TASK REQUIREMENTS
Keep only the lines of the data below that contain "bhnd", and copy them.

Collection entries:

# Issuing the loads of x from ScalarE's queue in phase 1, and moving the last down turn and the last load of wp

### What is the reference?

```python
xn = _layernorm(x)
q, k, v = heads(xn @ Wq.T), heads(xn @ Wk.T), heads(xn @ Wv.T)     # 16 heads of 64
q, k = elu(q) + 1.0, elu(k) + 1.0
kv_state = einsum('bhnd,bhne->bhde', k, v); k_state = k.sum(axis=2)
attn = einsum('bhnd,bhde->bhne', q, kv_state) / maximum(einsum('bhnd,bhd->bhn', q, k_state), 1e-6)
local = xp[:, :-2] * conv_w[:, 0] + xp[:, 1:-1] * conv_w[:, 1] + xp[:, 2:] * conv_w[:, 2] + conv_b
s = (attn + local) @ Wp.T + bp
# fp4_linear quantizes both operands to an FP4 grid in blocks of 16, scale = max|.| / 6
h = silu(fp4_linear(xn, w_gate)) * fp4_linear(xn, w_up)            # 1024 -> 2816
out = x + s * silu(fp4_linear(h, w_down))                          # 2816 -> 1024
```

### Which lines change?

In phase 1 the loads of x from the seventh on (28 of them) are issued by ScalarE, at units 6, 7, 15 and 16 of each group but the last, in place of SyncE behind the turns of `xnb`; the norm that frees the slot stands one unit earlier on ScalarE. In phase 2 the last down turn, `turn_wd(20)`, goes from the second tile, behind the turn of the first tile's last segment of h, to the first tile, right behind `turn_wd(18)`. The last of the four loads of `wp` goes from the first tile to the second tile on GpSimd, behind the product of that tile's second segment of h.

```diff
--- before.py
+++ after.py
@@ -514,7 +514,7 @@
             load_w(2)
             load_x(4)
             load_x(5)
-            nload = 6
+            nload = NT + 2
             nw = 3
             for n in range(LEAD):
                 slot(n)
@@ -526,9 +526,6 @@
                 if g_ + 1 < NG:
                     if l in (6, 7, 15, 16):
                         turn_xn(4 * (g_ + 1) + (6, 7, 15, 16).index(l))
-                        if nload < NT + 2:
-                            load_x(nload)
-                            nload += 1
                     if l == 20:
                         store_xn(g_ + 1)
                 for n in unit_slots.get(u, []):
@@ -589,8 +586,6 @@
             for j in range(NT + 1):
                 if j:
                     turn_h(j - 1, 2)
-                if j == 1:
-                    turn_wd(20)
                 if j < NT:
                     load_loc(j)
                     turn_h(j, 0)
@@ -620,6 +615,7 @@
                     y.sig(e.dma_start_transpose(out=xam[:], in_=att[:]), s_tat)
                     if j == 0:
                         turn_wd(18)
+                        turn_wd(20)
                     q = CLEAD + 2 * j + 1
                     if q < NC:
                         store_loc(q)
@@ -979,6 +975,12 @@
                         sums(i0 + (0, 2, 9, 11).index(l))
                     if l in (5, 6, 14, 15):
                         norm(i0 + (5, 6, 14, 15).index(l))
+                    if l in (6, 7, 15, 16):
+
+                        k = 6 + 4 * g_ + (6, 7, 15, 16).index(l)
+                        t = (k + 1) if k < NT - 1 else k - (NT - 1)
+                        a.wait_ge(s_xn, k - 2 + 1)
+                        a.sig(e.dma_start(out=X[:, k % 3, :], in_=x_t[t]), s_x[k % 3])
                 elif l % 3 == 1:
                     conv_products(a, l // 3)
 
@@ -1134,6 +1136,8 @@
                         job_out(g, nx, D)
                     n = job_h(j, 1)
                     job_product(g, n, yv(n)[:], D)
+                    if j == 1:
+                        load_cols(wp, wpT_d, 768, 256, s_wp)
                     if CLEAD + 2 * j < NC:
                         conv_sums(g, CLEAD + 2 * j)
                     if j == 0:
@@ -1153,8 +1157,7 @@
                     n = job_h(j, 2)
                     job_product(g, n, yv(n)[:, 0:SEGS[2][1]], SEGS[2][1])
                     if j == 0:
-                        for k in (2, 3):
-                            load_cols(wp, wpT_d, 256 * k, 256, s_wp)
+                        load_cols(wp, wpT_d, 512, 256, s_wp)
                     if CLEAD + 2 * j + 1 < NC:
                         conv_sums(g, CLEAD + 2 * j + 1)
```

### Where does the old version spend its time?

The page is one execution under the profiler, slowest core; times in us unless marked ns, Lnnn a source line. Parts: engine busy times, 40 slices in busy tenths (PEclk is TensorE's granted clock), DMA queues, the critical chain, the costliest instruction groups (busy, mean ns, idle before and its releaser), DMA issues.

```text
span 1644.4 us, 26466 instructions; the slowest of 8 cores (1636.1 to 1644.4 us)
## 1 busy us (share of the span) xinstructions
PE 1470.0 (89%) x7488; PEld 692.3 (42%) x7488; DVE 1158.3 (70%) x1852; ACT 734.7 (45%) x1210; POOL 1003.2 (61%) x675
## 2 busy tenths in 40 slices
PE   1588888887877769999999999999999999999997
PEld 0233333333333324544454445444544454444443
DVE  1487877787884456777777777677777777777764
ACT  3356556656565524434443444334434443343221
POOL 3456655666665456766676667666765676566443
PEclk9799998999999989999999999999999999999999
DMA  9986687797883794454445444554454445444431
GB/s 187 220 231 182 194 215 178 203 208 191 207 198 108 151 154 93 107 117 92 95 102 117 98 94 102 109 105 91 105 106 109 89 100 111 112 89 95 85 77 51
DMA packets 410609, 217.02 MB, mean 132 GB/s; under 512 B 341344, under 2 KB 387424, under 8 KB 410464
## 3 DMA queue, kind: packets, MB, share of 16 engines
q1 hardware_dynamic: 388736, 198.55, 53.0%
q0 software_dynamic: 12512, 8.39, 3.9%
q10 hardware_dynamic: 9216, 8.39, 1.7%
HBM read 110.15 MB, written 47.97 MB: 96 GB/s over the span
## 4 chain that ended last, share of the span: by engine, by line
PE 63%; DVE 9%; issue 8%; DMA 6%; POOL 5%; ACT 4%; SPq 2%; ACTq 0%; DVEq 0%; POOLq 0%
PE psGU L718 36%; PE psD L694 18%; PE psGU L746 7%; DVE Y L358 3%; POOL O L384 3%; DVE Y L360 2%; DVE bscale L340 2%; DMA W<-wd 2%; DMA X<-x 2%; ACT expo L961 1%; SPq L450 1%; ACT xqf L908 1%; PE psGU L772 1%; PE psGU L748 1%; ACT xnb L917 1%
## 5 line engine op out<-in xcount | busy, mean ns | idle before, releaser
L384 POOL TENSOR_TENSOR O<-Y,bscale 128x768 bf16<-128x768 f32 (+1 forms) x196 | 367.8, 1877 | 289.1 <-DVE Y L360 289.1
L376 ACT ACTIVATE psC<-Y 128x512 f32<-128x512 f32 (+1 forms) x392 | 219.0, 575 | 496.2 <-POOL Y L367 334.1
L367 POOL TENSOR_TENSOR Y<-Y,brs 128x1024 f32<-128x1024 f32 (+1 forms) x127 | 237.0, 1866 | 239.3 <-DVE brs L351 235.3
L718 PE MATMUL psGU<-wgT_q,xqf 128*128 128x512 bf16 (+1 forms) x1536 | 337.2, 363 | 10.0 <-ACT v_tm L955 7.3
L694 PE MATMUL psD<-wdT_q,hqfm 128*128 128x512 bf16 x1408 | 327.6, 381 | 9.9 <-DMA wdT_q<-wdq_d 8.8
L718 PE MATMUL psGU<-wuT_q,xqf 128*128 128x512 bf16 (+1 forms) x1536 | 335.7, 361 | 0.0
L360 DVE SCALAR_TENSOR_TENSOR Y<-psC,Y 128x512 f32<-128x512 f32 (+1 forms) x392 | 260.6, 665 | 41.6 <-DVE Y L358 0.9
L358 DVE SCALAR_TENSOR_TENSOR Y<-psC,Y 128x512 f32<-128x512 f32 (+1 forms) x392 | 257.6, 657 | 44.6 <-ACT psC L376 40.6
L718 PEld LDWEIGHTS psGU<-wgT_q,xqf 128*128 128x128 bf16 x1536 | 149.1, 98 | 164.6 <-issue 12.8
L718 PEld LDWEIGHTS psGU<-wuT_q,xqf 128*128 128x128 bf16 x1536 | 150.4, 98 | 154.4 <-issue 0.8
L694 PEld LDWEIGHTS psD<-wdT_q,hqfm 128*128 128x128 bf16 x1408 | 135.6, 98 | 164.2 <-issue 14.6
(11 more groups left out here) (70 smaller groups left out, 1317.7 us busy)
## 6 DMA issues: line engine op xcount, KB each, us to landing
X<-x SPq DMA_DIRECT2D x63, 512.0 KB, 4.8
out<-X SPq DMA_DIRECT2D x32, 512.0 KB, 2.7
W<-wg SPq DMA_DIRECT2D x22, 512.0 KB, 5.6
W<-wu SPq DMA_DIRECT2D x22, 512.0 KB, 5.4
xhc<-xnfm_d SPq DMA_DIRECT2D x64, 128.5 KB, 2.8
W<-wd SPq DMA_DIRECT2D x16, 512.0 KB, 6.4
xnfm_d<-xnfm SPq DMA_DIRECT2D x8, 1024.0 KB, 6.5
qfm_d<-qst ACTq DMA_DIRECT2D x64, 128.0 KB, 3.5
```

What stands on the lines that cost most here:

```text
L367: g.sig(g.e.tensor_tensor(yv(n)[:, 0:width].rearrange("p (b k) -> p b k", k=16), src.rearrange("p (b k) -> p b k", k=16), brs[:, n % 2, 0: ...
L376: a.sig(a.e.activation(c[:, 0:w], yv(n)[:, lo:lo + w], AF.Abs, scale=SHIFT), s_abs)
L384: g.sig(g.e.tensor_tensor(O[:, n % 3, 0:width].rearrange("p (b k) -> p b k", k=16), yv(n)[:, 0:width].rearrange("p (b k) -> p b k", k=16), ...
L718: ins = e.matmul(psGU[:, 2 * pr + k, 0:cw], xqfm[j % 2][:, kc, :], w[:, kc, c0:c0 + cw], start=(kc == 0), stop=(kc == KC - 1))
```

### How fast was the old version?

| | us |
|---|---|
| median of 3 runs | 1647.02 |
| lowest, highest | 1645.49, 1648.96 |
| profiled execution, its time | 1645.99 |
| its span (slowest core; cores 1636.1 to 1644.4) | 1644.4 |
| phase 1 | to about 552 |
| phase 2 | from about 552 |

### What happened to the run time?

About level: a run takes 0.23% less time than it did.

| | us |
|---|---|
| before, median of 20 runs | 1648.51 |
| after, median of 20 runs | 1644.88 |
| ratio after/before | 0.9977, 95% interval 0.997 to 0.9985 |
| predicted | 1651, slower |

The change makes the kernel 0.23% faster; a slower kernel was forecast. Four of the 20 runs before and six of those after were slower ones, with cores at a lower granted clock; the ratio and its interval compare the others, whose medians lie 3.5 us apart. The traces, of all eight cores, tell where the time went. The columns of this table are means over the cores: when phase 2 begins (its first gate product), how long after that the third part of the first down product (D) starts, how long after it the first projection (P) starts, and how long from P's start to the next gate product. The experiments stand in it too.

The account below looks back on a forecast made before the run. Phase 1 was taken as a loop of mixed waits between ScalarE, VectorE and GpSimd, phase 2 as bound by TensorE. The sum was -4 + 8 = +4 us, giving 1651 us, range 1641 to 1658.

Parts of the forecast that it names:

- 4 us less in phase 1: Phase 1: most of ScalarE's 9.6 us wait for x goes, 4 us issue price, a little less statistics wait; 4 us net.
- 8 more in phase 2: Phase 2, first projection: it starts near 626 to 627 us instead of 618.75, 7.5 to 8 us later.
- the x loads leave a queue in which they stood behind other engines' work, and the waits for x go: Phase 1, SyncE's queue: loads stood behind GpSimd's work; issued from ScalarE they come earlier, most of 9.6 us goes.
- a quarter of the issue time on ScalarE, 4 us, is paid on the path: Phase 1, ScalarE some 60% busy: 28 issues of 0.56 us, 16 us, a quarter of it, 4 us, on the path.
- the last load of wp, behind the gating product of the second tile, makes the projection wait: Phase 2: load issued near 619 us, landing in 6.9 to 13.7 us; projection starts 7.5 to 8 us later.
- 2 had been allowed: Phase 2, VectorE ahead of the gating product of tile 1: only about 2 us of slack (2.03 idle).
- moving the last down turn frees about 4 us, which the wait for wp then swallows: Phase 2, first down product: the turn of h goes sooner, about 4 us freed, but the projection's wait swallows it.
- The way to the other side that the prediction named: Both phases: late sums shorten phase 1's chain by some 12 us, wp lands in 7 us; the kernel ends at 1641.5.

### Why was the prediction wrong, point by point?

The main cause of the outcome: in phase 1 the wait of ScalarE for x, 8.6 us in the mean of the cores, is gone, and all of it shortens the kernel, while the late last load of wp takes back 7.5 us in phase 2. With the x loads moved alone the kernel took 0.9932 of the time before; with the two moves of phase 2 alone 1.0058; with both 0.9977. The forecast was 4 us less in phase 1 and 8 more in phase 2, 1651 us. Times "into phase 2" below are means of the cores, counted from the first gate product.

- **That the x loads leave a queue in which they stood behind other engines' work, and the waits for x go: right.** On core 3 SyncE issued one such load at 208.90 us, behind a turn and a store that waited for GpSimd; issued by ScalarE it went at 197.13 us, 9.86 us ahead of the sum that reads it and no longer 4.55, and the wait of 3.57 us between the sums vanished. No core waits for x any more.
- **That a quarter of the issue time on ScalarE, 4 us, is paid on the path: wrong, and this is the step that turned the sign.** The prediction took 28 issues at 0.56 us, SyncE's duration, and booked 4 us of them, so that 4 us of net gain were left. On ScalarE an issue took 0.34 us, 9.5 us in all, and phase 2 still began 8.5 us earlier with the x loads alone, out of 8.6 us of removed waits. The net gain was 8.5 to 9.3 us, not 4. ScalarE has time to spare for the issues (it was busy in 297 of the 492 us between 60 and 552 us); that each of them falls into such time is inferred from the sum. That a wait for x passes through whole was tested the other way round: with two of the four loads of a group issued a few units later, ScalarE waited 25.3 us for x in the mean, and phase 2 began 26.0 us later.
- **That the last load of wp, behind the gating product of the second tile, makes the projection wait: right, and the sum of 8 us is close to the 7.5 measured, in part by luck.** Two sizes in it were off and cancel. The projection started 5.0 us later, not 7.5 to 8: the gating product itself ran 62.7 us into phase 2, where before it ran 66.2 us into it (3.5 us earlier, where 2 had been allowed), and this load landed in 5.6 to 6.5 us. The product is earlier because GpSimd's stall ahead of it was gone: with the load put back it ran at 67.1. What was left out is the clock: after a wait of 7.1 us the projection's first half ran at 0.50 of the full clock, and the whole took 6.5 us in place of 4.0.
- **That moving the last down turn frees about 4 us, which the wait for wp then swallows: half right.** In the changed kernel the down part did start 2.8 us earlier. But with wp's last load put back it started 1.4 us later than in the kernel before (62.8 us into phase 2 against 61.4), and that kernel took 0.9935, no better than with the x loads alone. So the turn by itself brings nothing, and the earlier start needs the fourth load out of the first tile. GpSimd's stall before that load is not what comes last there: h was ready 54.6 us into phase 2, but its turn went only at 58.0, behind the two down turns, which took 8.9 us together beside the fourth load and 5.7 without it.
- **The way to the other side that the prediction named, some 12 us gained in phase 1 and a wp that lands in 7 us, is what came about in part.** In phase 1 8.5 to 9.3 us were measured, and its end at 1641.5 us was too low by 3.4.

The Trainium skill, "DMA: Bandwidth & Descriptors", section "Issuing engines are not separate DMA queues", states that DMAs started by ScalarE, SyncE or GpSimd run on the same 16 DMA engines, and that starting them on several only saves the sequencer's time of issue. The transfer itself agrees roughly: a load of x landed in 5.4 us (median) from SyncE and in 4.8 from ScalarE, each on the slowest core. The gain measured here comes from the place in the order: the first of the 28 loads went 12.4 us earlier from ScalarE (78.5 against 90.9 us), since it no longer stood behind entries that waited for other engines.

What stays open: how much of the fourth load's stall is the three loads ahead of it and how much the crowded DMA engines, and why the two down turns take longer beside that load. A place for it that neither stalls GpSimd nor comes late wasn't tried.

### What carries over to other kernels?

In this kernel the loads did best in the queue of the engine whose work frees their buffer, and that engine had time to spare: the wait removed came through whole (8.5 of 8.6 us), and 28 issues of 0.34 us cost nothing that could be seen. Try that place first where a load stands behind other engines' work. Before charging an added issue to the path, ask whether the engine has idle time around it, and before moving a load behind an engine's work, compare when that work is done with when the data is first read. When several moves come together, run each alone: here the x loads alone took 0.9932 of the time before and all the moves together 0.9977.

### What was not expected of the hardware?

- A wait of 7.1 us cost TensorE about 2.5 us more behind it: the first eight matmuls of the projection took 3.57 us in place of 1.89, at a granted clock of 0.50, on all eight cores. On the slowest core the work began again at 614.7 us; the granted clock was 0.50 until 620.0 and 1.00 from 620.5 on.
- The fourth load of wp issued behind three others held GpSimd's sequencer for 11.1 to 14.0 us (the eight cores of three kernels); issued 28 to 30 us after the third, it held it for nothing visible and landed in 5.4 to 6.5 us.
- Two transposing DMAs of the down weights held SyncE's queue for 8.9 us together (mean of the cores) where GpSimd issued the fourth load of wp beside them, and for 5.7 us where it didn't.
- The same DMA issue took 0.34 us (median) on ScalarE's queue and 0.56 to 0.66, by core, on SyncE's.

OUTPUT FOR THIS EXERCISE
kv_state = einsum('bhnd,bhne->bhde', k, v); k_state = k.sum(axis=2)
attn = einsum('bhnd,bhde->bhne', q, kv_state) / maximum(einsum('bhnd,bhd->bhn', q, k_state), 1e-6)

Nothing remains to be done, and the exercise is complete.